Minha lembrança mais antiga da minha tia são os brigadeiros.
Ela fazia brigadeiros todas as vezes que íamos para a casa da minha avó
no interior.
E eram para nós, para mim e para meus dois irmãos, para mais ninguém.
Macios, saborosos, eu nunca mais, desde que ela faleceu, experimentei
brigadeiros tão gostosos. Chocolate belga, chocolate importado, sabores
diferentes...nada consegue se comparar ao sabor dos brigadeiros da tia Nice.
Eu me lembro da festa que era para nós, raspar o fundo da panela, ainda
quente, quase queimando a língua.
Depois que ela se foi, eu nunca mais tive o prazer de raspar o fundo de
uma panela de brigadeiro. Na verdade, eu nunca mais senti vontade de fazer
isso.
E eu nunca, nem uma vez em quase 30 anos, cheguei perto de um fogão para
fazer este doce.
Era algo inconsciente, algo que eu não queria fazer porque eu acreditava
que os brigadeiros deveriam ser algo que só ela poderia fazer para mim.
Mas hoje, quando a minha filha comentou que o namorado dela adorava
brigadeiros de ovomaltine, algo dentro de mim se acendeu e eu senti uma vontade
imensa de fazer para ele um doce que sempre foi para mim o mais delicioso do
mundo e que, nos últimos 30 anos, tinha perdido para mim, toda a graça.
E, resoluta, cheguei ao fogão munida dos ingredientes e meus olhos se
encheram de lágrimas ao me lembrar dela, de bermuda e camiseta, mexendo a
colher de pau no fogão da cozinha da casa da minha avó enquanto eu olhava, quase que hipnotizada para as mãos dela se movendo sem parar até dar o ponto certo do doce.
Naquele instante eu percebi que fazer aquele brigadeiro seria para mim
muito mais do que um agrado para alguém que eu amo, seria também a homenagem a
alguém que eu amei como se fosse minha mãe e que eu sei que me amou como a
filha que ela nunca teve.
E a tia Nice estava lá, comigo, mexendo naquela panela, deixando o doce
perfeito, do jeitinho que ela sempre fazia e eu percebi então que aquele sabor
inigualável, que ninguém até hoje conseguiu reproduzir para mim não estava nos
ingredientes que ela usava e sim no amor que ela colocava em cada gesto da
preparação, estava no carinho e na alegria com que ela fazia aquele doce,
pensando em nossa própria alegria quando fôssemos comê-lo.

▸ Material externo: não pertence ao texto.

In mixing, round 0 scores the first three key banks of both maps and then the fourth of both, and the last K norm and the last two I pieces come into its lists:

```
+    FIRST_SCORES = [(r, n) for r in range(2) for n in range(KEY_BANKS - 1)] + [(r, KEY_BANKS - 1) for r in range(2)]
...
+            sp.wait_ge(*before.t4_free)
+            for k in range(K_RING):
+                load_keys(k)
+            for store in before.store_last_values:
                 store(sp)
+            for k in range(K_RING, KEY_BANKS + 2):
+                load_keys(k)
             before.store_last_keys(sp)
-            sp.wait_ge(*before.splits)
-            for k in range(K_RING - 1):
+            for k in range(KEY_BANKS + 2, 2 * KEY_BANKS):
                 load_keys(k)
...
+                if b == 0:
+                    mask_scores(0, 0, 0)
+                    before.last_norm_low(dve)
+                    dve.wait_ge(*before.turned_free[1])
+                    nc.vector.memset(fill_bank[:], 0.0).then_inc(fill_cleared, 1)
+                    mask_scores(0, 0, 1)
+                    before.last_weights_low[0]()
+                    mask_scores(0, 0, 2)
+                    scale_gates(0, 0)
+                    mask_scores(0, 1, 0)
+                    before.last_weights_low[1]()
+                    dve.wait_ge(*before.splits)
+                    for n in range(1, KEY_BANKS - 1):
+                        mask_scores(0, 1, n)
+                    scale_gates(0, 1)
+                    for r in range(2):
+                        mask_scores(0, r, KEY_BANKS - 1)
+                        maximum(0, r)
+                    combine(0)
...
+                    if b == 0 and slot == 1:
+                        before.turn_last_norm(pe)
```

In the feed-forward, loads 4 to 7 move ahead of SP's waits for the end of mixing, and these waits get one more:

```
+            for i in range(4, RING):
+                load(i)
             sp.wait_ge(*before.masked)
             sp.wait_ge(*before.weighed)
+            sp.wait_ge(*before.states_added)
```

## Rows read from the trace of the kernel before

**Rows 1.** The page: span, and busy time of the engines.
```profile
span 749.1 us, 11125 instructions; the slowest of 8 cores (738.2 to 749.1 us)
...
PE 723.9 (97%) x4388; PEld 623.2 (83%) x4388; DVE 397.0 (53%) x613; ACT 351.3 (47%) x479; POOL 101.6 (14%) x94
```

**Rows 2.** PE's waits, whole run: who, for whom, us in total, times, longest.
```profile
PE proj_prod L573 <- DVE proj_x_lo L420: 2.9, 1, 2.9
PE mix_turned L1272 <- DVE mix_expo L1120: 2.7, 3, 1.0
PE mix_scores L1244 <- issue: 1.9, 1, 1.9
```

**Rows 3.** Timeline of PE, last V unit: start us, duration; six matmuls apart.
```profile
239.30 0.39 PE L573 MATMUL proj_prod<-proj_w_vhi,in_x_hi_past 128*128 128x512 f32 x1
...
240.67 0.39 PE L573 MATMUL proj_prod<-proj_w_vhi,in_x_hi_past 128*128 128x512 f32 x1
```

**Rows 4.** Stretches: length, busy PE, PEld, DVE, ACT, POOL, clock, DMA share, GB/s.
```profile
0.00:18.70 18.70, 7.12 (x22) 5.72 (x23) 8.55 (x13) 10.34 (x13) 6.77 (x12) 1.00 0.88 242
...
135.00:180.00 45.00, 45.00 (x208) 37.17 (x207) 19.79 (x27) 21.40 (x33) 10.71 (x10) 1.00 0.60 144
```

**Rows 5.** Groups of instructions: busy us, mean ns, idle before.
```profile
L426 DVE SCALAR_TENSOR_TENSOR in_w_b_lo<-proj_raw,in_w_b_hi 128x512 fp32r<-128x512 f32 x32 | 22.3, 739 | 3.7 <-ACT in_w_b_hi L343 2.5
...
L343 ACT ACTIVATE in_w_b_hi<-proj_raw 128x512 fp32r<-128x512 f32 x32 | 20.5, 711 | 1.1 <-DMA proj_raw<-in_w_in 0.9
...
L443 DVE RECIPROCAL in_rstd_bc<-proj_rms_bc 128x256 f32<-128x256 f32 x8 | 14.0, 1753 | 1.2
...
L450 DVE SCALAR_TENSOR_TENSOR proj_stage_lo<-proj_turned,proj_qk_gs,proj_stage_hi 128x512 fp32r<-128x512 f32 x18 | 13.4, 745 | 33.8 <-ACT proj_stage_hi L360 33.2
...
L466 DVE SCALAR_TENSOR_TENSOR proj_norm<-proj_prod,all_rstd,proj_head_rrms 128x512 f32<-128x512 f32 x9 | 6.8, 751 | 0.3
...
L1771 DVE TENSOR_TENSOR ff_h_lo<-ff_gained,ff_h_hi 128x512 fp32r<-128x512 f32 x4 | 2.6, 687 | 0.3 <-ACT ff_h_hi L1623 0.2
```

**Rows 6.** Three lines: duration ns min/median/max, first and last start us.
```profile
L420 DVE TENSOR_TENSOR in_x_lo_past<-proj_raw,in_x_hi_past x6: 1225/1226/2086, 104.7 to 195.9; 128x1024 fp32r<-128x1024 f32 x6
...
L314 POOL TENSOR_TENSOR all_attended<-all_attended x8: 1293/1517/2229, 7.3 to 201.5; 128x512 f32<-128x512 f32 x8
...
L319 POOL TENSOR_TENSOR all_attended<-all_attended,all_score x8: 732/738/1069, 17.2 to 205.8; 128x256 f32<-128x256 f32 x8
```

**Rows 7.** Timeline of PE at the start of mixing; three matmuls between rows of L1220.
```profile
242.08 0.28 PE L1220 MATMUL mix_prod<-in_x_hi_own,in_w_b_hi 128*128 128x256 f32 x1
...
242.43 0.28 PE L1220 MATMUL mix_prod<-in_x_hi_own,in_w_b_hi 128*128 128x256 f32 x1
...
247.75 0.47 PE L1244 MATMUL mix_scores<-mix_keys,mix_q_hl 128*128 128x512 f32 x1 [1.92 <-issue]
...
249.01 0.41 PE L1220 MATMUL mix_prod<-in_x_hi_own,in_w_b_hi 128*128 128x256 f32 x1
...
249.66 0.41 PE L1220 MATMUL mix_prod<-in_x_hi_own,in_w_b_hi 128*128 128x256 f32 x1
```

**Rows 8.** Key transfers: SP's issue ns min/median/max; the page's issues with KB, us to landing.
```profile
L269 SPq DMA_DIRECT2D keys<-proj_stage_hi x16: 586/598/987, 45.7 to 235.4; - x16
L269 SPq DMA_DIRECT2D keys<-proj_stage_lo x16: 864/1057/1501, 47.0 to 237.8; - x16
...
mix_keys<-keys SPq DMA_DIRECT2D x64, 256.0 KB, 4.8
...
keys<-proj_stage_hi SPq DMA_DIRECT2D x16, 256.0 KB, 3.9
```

Fico então pensando em como a morte de alguém que
amamos nos priva não apenas da presença destas pessoas mas também destes
pequenos gestos deles para nós e que nos fazem tanta falta quando não
existem mais.
Mas eu percebi que estes gestos não precisam morrer
com eles, basta que nós os perpetuemos em nosso dia-a-dia, com as pessoas que
amamos, para que eles continuem conosco, acalentando nossa alma e nosso
coração.
Hoje, eu descobri que a tia Nice ainda vive em mim.
Ela sempre esteve comigo. Apenas que eu, sem saber, a mantive escondida nos
recantos das minhas lembranças, mantendo-a só para mim. E o gesto de raspar o fundo da panela de brigadeiro, algo que fiz novamente hoje, pela primeira vez em tantos anos, não me acarretou nenhuma tristeza, muito pelo contrário, senti uma imensa alegria experimentando o brigadeiro ainda quente e eu quase pude vê-la novamente ao meu lado sorrindo, feliz da vida, simplesmente porque eu estava feliz.
Agora eu descobri que não precisava deixar estas lembranças tão boas escondidas dentro de mim. Não foi doloroso lembrar, sentir. Foi, na verdade, muito bom descobrir que posso perpetuar um gesto tão lindo que ela fazia para mim.
É claro que meu brigadeiro não tem o mesmo gosto que o dela tinha afinal, eu não utilizei os mesmos ingredientes, mas tenho certeza de que ele ficou exatamente com o mesmo sabor incomparável que ela colocava em tudo o que ela fazia para mim, o sabor que aqueles que amam imprimem em tudo o que fazem : amor.
É claro que meu brigadeiro não tem o mesmo gosto que o dela tinha afinal, eu não utilizei os mesmos ingredientes, mas tenho certeza de que ele ficou exatamente com o mesmo sabor incomparável que ela colocava em tudo o que ela fazia para mim, o sabor que aqueles que amam imprimem em tudo o que fazem : amor.